Peter of Cleveland Frowns finishes his first season as our resident Mad Wagerer with a more than respectable slightly-above-even mark in a year when many professional bettors may have resorted to selling organs. He attempts to finish strong in this final edition of this year's Mad Wagerin'. Enjoy, and follow Peter on Twitter at @clevelandfrowns.

Only four games left. If my record with the picks this season was better, I'd probably be more inclined to ask where the time went. I almost broke through last round with some high-unit plays on an idea about Boise State, but again just treaded water at 4-3, to bring the season record to 48-47-6 (+2 units*).

Before we get to the last four picks, one important thing: This has always been a column about real wagering, and if you've been keeping up with it all season you know that like anything real (especially one of the realest things there is (wagering)), there are some ugly parts to it.
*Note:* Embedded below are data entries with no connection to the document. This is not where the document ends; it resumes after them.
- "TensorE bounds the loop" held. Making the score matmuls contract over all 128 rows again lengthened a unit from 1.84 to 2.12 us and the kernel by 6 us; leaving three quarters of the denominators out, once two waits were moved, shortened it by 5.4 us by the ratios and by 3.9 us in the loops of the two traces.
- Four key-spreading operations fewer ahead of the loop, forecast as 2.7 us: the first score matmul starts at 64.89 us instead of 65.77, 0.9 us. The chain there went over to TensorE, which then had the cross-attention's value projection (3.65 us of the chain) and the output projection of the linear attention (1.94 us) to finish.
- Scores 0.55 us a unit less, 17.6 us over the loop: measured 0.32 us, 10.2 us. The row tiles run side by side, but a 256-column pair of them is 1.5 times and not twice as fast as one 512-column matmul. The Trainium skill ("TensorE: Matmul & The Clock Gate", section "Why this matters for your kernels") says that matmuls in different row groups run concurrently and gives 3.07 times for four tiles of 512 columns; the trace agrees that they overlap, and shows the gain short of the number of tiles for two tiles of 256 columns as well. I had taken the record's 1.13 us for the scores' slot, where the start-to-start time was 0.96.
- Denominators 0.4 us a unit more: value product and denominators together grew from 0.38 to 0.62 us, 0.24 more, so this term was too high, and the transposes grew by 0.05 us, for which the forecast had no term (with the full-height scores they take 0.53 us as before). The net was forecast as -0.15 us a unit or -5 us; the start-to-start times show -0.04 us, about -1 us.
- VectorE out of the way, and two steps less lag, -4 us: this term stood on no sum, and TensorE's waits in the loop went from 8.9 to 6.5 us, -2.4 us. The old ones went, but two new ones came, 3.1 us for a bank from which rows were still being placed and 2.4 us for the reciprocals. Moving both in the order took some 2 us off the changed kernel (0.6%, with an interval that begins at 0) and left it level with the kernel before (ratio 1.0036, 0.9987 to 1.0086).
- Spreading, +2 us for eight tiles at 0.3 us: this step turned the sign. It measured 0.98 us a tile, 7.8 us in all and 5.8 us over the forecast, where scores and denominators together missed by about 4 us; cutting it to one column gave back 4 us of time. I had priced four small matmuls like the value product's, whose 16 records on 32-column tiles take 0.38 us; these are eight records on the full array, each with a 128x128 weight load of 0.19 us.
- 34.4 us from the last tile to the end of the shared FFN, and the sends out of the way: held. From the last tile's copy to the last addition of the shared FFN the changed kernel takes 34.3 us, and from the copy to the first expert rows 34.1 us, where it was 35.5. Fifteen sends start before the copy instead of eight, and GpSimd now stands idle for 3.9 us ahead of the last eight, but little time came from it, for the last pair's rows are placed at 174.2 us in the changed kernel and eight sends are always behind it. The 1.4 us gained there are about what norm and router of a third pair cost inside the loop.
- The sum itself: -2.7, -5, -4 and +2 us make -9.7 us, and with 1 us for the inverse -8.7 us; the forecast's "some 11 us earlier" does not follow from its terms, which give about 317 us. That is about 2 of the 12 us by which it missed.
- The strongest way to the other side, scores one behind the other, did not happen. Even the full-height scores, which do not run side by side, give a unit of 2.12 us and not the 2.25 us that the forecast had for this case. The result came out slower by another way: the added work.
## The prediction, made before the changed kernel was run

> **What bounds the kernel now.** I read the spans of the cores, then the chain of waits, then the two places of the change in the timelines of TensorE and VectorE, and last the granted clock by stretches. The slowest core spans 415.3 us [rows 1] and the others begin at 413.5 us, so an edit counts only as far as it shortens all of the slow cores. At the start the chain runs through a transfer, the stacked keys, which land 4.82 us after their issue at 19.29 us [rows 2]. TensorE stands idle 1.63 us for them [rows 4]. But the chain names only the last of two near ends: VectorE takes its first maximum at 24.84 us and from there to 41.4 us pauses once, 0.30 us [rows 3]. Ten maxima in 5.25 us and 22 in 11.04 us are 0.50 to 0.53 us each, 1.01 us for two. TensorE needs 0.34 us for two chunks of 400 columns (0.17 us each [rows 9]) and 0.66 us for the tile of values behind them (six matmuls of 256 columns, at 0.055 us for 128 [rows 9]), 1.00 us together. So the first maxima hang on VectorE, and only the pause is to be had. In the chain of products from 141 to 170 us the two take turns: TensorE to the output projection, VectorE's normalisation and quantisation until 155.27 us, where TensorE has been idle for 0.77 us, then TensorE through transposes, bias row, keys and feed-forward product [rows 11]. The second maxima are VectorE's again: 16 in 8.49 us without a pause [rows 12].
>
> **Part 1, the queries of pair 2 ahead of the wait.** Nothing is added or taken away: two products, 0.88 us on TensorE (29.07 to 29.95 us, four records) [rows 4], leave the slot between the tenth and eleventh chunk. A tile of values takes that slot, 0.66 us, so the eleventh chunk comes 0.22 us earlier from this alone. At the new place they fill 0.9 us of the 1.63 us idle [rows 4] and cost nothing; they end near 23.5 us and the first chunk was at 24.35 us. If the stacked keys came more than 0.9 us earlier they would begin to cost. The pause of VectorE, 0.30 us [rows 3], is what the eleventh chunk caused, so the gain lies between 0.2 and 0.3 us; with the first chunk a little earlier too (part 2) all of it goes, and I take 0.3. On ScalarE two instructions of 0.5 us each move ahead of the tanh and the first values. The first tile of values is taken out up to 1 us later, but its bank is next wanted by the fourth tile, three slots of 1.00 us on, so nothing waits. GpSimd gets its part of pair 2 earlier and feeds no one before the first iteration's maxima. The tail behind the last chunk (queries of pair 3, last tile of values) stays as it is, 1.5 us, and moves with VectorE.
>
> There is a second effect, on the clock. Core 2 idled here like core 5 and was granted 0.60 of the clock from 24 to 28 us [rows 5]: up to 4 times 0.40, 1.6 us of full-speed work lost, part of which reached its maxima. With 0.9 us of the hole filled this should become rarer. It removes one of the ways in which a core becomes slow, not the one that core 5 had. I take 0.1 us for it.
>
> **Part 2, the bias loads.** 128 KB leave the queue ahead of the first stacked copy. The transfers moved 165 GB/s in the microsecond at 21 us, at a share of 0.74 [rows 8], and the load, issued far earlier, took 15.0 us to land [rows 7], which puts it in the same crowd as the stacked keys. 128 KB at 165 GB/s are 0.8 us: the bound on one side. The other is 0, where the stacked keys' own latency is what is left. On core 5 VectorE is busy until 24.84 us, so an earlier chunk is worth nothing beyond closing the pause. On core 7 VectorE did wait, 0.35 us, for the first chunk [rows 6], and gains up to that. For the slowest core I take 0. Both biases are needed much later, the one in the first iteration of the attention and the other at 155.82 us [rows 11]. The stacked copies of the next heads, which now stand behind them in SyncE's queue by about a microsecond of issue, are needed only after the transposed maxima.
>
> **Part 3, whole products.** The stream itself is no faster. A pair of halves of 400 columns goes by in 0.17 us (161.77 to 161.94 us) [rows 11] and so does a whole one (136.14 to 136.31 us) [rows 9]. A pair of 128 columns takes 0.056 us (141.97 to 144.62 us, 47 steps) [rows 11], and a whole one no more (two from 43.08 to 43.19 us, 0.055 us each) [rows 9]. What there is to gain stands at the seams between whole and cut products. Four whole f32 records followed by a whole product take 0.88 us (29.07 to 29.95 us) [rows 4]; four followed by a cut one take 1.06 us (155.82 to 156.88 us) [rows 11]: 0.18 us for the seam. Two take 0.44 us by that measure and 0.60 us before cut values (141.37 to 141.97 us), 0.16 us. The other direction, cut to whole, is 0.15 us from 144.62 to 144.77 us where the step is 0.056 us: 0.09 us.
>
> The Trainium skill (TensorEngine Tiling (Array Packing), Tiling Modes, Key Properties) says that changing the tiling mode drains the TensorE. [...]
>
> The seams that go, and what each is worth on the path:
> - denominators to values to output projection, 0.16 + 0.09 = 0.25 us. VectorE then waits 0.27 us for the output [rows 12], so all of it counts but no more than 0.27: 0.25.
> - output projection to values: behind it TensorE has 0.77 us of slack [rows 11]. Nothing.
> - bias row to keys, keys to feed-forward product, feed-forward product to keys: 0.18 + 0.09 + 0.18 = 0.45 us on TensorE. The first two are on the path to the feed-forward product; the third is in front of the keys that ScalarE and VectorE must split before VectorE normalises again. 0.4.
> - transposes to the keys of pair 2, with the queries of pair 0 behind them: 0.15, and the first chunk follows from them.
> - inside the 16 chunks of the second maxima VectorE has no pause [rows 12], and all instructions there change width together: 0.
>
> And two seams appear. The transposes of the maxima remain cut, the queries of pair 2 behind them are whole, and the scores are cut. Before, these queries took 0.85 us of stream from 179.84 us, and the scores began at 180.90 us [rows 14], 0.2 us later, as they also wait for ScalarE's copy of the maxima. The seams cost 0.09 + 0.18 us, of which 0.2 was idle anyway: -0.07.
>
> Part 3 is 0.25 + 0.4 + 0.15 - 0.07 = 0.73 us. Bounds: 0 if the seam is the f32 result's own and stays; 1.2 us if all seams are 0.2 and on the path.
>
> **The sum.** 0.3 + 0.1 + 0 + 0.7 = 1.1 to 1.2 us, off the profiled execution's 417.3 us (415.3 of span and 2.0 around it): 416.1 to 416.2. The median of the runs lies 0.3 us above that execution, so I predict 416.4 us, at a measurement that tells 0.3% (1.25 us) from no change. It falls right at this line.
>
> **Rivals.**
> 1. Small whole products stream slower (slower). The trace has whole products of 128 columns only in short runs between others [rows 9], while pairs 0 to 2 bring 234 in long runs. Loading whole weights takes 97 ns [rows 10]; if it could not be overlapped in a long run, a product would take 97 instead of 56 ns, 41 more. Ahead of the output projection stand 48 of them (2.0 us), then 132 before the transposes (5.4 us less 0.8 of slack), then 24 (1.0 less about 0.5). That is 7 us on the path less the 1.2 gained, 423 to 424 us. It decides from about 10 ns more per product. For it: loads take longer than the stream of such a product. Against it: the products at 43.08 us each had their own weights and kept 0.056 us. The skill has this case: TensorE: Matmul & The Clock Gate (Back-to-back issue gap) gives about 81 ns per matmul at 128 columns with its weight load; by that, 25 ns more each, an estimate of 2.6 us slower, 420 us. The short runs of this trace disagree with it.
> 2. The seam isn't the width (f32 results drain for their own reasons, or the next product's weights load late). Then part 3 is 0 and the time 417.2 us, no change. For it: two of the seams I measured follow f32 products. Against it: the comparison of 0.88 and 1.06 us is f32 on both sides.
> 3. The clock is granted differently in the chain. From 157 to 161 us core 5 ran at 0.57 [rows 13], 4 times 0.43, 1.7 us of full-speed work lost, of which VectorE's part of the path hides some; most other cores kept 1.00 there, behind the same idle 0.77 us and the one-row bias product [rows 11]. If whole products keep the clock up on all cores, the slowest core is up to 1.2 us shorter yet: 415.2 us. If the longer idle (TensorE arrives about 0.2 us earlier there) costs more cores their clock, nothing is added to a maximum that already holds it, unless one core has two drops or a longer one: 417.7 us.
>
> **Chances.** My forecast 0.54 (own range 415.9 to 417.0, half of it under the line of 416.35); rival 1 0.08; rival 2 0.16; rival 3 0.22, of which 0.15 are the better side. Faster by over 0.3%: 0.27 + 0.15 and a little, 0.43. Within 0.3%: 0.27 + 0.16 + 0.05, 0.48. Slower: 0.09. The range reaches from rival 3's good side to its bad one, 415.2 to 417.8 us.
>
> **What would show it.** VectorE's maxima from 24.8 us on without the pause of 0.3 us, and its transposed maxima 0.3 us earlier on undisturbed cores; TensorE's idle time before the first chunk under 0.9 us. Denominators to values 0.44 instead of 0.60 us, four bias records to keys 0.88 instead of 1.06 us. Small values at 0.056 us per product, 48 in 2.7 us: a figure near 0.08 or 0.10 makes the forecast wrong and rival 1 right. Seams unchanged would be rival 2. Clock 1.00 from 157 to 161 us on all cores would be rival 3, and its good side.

So I expect you'll find this one last confession to be uplifting.

A really bad beat on a wager that the Cleveland Browns would win more than 5.5 games this NFL season has recently caused me to do some reckoning that only a really bad beat on a wager can cause a man to do, and it turns out that I've been failing to account for a certain operative fact here. I first got to know the man Orson Swindle at the same time that I earned most of the most impressive credentials for the EDSBS Mad Wagerer position, including a Wannstache wager that I successfully convinced Swindle to re-up on, a winning 6-team parlay that I tried to get him to play with me on a random October Saturday, and a 10-1 NFL playoff streak that was all part of an absurd 70%+ six-month run that was all over the internet. The thing about this absurd six-month run that I've been failing to account for is that it happened at a time when I didn't have anything else to do. I was between jobs, then at the beginning of a new job where there wasn't really anything for me to do yet.

Which isn't at all to say I didn't/don't put a hell of a lot of time and effort into this gig, or even at least as much time and effort as I put into mad wagerin' at this time last year. It's just that I couldn't/can't do it with the clarity of mind afforded by having shit else to do. Aristotle said, "all paid jobs absorb and degrade the mind," and of course, he was right. Also right is that mad wagerin' done right is pretty much exactly the opposite of that. Hopefully one day soon enough I'll figure out a way to get back there myself, but the point is that my performance here this season shouldn't distract from the fact that there's a there there, it's important, and there has to be some spawn of SEC boosterdom or whatever out there with the independence to put to getting after it. Nobody who matters doesn't want to see it.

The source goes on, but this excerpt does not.